Upper bound on the genus produced by Seifert's algorithm

Question

Given a knot $K$ we can apply Seifert's algorithm to produce a surface whose boundary is $K$. The genus of this surface is not necessarily minimal. Is there an upper bound on the genus of the surface produced by Seifert's algorithm in terms of the knot genus of $K$? That is, if $K$ has genus $g$ and Seifert's algorithm produces a surface of genus $n$ does there exist a function $\phi \colon \mathbb{N} \rightarrow \mathbb{N}$ such that $n \leq \phi(g)$?

Answer 1

First, let me answer the question you probably didn't mean: is there a function $\phi:\mathbb{N}\to\mathbb{N}$ such that, given a knot diagram $D$ of a knot $K$ of genus $g$, the genus $n$ of the surface obtained from Seifert's algorithm for $D$ satisfies $n\leq \phi(g)$? The answer is "no" since you can make diagrams of the unknot whose corresponding surface's genus can be made arbitrarily large. For example, the following unknot diagram's surface from Seifert's algorithm has genus $4$:

Extending the pattern horizontally increases the genus of the corresponding surface. (I checked this with KnotFolio. The genus of the Seifert's algorithm surface is under "Can. genus" in the "Diagram information" section. The program does not give the true canonical genus, so it's arguably mislabeled.)

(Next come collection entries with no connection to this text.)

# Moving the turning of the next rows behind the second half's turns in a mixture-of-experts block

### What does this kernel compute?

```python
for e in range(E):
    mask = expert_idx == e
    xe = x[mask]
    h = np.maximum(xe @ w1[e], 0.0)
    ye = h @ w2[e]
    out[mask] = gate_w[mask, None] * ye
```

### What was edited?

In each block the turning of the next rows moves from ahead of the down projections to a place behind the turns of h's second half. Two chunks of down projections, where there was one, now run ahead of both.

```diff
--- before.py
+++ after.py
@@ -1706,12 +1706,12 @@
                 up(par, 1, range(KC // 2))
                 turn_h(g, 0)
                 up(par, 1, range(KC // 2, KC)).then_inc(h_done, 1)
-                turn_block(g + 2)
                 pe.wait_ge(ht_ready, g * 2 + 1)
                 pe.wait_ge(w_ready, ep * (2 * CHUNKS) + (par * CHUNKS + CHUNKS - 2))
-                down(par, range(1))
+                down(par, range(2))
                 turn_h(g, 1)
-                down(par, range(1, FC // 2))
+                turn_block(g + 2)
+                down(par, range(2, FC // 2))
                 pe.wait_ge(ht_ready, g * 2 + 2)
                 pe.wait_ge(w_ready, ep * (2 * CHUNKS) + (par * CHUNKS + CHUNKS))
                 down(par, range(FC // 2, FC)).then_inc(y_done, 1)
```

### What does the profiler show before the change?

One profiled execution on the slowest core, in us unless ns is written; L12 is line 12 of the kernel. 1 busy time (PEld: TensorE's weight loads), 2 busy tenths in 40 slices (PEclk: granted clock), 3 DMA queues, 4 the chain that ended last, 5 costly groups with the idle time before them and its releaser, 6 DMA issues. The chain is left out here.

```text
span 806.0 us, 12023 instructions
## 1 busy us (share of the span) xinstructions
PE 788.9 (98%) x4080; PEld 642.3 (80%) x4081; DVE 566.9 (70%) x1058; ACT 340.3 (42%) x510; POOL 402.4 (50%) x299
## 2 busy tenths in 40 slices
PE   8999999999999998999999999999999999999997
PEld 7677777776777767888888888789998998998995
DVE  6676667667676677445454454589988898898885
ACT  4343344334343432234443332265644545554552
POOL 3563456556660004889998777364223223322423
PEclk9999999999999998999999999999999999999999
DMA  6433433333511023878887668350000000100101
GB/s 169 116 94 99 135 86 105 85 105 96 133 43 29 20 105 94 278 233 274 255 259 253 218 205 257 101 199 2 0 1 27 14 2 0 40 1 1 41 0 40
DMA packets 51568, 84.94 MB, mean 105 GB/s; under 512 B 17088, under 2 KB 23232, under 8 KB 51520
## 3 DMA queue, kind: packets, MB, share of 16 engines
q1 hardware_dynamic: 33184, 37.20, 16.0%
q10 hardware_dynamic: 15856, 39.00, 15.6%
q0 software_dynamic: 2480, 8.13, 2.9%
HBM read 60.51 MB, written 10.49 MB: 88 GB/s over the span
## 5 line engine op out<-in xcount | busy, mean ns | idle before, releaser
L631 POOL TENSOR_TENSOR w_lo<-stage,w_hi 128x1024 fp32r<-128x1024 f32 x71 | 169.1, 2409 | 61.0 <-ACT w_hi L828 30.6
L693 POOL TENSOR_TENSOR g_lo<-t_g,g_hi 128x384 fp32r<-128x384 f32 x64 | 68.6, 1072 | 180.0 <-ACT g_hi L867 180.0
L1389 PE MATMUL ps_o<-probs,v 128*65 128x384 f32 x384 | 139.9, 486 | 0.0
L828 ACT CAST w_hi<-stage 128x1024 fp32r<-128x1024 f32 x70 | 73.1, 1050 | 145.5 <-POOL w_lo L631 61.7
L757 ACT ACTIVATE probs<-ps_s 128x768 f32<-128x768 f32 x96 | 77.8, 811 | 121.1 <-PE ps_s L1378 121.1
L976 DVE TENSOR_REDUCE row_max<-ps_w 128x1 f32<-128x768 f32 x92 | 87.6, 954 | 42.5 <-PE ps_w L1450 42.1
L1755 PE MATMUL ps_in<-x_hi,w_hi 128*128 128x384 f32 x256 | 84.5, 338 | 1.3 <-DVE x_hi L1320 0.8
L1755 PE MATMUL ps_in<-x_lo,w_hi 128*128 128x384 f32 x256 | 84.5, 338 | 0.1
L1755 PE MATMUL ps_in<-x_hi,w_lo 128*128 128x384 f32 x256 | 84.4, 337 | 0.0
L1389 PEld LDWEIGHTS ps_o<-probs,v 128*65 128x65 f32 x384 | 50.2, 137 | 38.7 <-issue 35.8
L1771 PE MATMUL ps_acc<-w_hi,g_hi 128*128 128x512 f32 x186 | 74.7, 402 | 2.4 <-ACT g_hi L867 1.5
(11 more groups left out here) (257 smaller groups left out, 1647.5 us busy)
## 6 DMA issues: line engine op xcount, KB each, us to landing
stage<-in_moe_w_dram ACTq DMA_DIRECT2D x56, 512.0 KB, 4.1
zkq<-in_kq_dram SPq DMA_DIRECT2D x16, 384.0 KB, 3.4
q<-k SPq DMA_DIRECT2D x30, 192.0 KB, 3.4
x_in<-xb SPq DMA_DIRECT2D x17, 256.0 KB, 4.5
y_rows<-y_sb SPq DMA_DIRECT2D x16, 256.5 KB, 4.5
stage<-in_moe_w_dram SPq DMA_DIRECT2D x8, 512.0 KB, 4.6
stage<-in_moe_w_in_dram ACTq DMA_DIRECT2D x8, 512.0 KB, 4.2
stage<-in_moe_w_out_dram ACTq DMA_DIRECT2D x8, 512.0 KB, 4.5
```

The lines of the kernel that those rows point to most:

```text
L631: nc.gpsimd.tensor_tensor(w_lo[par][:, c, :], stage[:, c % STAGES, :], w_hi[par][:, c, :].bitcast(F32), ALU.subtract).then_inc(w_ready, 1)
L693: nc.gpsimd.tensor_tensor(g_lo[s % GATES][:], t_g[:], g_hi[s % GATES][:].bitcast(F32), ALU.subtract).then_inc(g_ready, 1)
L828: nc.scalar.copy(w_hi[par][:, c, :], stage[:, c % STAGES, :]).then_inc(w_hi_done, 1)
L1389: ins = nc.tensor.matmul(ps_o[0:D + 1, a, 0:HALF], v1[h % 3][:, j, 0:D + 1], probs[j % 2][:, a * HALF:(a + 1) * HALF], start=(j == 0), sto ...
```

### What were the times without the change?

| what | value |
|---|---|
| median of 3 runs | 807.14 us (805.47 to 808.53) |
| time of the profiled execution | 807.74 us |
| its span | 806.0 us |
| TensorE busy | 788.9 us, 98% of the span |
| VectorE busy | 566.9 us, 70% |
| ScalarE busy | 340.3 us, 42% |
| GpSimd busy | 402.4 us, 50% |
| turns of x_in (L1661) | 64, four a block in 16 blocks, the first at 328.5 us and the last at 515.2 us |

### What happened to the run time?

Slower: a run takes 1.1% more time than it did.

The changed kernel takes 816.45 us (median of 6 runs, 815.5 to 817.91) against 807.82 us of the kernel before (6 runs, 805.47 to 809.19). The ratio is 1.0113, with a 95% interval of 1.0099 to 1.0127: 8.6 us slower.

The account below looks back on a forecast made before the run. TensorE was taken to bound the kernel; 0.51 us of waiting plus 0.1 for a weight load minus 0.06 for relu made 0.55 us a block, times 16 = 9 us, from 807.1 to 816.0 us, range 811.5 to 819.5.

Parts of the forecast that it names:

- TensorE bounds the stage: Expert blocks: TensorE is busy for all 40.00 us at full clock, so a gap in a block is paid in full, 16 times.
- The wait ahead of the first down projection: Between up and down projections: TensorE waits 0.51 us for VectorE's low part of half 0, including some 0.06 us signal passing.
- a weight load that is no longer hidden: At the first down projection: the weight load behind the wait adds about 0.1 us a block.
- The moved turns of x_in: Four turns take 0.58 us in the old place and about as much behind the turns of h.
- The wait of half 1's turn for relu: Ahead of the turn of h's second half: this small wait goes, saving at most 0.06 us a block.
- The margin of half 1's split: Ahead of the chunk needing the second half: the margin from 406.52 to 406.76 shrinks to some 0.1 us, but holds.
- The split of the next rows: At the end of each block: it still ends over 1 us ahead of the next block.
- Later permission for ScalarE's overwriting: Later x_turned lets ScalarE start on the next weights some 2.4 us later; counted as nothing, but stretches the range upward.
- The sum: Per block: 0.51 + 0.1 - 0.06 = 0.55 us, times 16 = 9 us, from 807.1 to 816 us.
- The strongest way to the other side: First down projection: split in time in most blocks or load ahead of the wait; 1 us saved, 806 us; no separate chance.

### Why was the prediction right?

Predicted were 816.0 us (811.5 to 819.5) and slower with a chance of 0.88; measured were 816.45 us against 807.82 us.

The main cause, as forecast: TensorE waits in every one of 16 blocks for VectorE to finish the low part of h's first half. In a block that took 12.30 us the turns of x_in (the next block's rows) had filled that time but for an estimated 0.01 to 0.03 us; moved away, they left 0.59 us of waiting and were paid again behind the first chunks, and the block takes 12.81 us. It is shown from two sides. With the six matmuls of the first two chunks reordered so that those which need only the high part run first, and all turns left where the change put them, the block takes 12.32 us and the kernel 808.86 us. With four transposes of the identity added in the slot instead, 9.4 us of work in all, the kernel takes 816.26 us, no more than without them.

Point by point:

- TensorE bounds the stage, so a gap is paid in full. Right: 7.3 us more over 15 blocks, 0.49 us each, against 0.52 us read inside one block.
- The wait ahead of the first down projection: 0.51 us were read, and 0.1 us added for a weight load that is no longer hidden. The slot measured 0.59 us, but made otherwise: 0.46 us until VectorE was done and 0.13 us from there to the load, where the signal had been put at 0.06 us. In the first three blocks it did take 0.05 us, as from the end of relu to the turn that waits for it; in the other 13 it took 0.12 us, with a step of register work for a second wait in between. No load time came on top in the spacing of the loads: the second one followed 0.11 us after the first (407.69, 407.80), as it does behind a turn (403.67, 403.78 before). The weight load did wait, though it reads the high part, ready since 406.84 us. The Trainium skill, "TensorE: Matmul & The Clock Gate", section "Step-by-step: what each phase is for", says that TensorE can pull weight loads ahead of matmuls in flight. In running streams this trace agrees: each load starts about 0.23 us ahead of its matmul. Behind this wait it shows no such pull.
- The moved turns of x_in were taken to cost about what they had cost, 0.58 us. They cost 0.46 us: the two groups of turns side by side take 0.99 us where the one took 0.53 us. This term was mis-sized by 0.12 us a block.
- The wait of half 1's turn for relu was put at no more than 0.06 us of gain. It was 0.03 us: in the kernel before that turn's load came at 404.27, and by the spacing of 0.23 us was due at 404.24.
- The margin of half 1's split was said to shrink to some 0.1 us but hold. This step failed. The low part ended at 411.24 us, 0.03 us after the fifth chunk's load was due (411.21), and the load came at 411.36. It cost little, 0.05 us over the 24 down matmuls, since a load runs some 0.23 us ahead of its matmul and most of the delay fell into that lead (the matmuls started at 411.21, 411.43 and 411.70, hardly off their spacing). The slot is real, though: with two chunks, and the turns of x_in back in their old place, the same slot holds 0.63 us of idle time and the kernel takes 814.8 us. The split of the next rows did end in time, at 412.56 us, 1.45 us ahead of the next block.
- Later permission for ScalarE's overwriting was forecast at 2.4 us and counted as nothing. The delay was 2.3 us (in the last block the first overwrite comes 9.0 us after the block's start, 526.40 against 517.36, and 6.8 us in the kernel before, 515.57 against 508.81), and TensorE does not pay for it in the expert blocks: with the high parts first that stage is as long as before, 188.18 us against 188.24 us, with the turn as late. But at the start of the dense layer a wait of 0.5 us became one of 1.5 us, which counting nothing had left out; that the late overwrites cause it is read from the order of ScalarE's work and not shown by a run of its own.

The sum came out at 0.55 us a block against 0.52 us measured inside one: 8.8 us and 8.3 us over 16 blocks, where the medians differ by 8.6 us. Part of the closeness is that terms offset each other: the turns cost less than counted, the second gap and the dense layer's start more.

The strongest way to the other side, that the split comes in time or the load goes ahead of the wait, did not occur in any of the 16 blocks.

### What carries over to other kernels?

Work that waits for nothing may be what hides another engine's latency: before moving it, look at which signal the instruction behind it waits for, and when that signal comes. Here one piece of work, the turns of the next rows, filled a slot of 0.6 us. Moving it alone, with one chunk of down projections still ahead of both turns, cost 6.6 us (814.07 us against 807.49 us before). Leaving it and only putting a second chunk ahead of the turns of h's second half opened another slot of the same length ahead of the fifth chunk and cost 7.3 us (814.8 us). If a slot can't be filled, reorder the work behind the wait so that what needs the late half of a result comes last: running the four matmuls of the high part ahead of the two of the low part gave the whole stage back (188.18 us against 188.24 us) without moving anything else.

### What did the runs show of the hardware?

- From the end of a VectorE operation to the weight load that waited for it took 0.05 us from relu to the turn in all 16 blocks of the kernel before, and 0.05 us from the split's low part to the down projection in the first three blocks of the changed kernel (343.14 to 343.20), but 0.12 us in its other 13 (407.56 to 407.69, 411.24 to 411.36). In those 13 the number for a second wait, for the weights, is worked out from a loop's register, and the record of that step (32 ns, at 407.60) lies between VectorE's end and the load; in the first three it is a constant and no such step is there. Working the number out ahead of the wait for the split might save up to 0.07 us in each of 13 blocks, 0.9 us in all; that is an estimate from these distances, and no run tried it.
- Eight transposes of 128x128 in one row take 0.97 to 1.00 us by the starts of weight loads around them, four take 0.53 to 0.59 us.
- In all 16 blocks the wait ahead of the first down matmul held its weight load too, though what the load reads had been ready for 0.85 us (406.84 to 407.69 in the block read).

The stronger interpretation of your question is about canonical genus, the minimal genus over all diagrams of $K$ of the surface obtained through Seifert's algorithm. It's not immediately clear to me that canonical genus has an algorithm, so I hesitate to call the canonical genus "the genus of the surface obtained by Seifert's algorithm," which is why I'm giving two answers. When answering this question, I came across a paper that says the answer is "no," since it purports to show that the difference between canonical genus and the knot genus can be arbitrarily large. (I say "purports" because I've only read the abstract.) I don't know whether this is the first paper with this result, since, from the abstract, it seems like their contribution is that they introduce an intermediate quantity called "free genus."

Kobayashi, Masako; Kobayashi, Tsuyoshi, On canonical genus and free genus of knot, J. Knot Theory Ramifications 5, No. 1, 77-85 (1996). ZBL0859.57009.